Original articles
WANG Fei, LI Yuchang, ZHANG Sen, CHEN Yuehong, JIANG Tao, MAO Shuhong, KANG Xiaoping
Objective To develop nanobodies with broad-spectrum reactivity, specificity, and high sensitivity that can be used for detecting multiple subtypes of influenza A virus, and to establish a nanobody-based enzyme-linked immunosorbent assay(ELISA) method. Methods Gene sequences of twelve nanobodies against influenza A virus were retrieved from the National Center for Biotechnology Information (NCBI) and nanobody databases.The nanoantibodies were prepared using molecular biological techniques including gene synthesis and recombinant expression. The binding activity, specificity, sensitivity, and affinity of these nanobodies were determined by ELISA screening and Gator affinity analysis. A double-antibody sandwich ELISA assay was established by combining the selected nanobody with a traditional mouse monoclonal antibody. Results Twelve nanobodies were expressed and purified. Two nanobodies capable of binding to multiple subtypes of influenza virus including H1, H3, H5, H7, and H9 were obtained and designated as VHH54 and KV108. Both nanobodies showed no cross-reactivity with other respiratory virus antigens.

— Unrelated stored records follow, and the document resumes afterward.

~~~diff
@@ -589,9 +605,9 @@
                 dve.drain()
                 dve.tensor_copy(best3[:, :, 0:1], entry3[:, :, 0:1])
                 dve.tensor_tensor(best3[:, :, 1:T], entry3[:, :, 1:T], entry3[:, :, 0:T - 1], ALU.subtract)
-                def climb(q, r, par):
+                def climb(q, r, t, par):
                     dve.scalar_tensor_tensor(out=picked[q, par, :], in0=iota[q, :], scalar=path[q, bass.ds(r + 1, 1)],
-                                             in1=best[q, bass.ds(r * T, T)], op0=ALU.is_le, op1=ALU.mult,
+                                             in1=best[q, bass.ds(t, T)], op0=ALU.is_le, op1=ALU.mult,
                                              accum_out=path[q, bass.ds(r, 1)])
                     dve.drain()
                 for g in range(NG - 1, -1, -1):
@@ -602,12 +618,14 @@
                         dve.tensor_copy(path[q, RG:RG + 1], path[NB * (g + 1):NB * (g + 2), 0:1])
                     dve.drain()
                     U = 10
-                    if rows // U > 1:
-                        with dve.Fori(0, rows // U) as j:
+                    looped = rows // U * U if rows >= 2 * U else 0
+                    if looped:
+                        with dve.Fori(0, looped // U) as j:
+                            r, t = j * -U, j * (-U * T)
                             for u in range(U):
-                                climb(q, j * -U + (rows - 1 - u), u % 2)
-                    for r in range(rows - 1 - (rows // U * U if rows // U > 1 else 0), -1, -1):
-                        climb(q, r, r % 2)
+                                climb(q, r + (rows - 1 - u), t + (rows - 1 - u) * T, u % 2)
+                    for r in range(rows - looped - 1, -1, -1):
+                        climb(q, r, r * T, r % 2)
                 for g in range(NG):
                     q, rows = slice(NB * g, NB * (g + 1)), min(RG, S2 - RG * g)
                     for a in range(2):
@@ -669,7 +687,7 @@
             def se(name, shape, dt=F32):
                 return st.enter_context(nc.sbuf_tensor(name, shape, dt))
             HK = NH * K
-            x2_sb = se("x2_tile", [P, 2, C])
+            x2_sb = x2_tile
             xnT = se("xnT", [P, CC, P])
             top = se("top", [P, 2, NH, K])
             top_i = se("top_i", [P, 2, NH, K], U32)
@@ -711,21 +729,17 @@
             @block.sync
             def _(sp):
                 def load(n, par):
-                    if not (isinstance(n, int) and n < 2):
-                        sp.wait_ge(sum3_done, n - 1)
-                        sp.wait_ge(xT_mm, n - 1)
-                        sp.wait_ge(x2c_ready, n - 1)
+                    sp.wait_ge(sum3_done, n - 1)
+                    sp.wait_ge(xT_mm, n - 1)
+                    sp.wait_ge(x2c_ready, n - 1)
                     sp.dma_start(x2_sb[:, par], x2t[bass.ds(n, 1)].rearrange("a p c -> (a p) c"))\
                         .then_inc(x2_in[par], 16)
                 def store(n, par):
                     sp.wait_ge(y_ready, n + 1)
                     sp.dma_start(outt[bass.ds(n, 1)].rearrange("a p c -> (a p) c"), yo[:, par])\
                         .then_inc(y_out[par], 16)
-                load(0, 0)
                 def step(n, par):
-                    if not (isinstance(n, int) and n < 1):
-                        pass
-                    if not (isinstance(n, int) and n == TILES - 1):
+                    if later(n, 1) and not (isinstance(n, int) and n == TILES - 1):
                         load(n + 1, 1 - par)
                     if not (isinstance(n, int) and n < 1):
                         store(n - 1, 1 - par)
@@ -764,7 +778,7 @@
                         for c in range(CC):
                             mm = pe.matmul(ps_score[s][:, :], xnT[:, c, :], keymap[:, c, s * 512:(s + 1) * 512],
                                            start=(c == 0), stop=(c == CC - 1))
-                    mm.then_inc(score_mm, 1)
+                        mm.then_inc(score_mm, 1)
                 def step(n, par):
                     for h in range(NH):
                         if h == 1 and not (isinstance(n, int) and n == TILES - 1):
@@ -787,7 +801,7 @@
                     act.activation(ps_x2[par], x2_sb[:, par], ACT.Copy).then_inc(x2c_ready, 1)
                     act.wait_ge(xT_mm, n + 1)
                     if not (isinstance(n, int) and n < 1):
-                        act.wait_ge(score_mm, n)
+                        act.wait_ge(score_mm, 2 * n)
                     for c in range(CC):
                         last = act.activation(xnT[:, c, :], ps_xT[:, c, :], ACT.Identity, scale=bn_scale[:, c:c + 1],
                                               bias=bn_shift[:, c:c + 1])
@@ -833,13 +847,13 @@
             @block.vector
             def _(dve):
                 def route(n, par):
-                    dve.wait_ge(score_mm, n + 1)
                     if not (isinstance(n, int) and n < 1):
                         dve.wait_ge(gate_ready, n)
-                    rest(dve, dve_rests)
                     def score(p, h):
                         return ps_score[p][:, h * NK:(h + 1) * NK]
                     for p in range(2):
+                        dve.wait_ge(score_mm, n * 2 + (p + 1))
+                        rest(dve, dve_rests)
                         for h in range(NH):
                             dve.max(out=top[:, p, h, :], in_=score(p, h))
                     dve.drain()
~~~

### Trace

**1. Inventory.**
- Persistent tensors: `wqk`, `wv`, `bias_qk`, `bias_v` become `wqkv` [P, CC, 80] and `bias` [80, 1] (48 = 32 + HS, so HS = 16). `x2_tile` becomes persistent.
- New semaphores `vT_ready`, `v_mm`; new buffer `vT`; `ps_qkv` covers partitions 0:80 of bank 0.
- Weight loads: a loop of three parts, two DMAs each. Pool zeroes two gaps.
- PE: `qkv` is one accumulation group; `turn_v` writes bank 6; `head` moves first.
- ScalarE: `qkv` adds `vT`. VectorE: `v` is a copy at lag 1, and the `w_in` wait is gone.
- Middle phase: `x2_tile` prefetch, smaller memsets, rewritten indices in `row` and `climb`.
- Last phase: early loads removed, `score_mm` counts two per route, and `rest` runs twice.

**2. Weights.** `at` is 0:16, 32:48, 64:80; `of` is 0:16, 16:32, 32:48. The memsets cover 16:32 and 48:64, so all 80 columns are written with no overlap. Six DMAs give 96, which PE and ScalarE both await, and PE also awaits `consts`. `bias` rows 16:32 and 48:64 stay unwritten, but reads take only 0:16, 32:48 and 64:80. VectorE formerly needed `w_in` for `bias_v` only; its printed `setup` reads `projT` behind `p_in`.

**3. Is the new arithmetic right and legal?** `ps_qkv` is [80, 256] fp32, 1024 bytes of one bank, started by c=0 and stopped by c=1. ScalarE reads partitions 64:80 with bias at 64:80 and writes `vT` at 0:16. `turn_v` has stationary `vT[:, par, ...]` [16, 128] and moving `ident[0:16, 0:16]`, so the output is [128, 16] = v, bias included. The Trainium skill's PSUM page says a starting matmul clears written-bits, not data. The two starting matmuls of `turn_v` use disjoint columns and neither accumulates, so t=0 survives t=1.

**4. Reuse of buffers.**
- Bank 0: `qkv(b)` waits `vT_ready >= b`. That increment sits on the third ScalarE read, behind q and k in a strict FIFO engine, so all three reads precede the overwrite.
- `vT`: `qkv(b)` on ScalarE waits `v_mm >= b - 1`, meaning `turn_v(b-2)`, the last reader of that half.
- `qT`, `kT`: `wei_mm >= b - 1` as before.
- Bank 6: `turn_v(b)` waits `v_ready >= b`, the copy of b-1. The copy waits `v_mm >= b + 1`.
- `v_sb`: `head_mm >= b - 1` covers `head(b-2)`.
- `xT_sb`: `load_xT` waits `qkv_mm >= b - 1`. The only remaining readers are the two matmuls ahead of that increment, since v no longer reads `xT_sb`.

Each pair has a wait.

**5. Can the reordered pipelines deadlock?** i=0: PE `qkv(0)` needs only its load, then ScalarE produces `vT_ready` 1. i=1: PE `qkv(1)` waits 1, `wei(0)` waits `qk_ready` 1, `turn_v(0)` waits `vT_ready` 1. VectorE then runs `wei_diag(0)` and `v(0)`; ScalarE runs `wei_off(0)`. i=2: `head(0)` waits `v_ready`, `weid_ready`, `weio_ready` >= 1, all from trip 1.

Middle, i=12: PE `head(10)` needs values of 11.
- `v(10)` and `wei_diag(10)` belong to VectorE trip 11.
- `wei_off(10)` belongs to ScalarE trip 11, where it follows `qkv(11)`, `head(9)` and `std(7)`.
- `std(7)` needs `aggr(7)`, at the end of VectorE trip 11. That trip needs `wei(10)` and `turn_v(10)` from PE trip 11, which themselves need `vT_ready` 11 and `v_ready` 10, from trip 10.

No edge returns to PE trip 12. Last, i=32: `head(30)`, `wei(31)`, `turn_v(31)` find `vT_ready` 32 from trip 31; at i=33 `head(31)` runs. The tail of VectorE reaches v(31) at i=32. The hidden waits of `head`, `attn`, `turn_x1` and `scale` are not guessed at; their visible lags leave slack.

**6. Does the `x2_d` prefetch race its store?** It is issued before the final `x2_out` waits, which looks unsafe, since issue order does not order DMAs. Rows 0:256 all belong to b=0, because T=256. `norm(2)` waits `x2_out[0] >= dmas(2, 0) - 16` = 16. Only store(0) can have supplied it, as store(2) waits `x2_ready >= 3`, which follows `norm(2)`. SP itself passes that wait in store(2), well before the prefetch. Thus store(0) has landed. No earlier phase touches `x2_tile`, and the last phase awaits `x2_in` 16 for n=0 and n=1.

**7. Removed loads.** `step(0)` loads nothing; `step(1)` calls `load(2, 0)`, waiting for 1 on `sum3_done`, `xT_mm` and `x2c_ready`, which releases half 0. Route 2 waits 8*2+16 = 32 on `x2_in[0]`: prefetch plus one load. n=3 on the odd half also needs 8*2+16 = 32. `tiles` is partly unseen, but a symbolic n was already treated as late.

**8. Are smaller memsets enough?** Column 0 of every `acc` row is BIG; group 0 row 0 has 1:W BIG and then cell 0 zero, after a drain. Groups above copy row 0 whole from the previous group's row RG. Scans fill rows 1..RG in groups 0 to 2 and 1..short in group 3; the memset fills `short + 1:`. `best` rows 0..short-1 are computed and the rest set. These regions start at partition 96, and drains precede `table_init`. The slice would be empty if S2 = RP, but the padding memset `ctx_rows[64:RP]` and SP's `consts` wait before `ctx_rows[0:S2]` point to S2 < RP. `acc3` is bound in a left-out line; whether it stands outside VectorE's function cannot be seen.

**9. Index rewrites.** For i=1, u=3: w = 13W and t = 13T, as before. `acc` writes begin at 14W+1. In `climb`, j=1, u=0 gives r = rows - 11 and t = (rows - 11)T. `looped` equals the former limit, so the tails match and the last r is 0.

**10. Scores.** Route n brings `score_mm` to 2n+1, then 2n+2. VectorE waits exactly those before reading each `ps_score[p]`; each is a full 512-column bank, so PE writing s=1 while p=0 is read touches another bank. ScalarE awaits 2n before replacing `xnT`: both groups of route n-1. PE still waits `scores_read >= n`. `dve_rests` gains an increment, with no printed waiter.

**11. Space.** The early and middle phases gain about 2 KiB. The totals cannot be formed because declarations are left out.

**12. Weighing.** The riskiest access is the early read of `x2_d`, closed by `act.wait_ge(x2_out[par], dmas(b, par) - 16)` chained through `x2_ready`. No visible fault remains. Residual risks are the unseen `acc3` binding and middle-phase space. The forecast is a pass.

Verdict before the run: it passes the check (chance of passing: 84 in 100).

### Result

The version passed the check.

Furthermore, the KV108 nanobody exhibited the highest binding affinity, with a dissociation constant of 5.94×; 10-9 mol/L for the influenza virus nucleoprotein (NP), and the lowest detection concentration for the NP antigen reached 0.00064 μg/mL. The double-antibody sandwich ELISA,using a combination of KV108 and a mouse monoclonal antibody, could sensitively detect the five common subtypes of influenza A virus (H1N1, H3N2,H5N1, H7N9, and H9N2). The lowest detection limit reached 110-403 PFU/mL, which was higher than that of the commercial colloidal gold kitfor influenza virus detection. Conclusion This study has identified a nanobody KV108, which is capable of binding to multiple subtypes of influenza virus, and established a nanobody-based ELISA method that can detect multiple subtypes of influenza A virus. This study can facilitate the development of nanobody-based influenza detection technologies.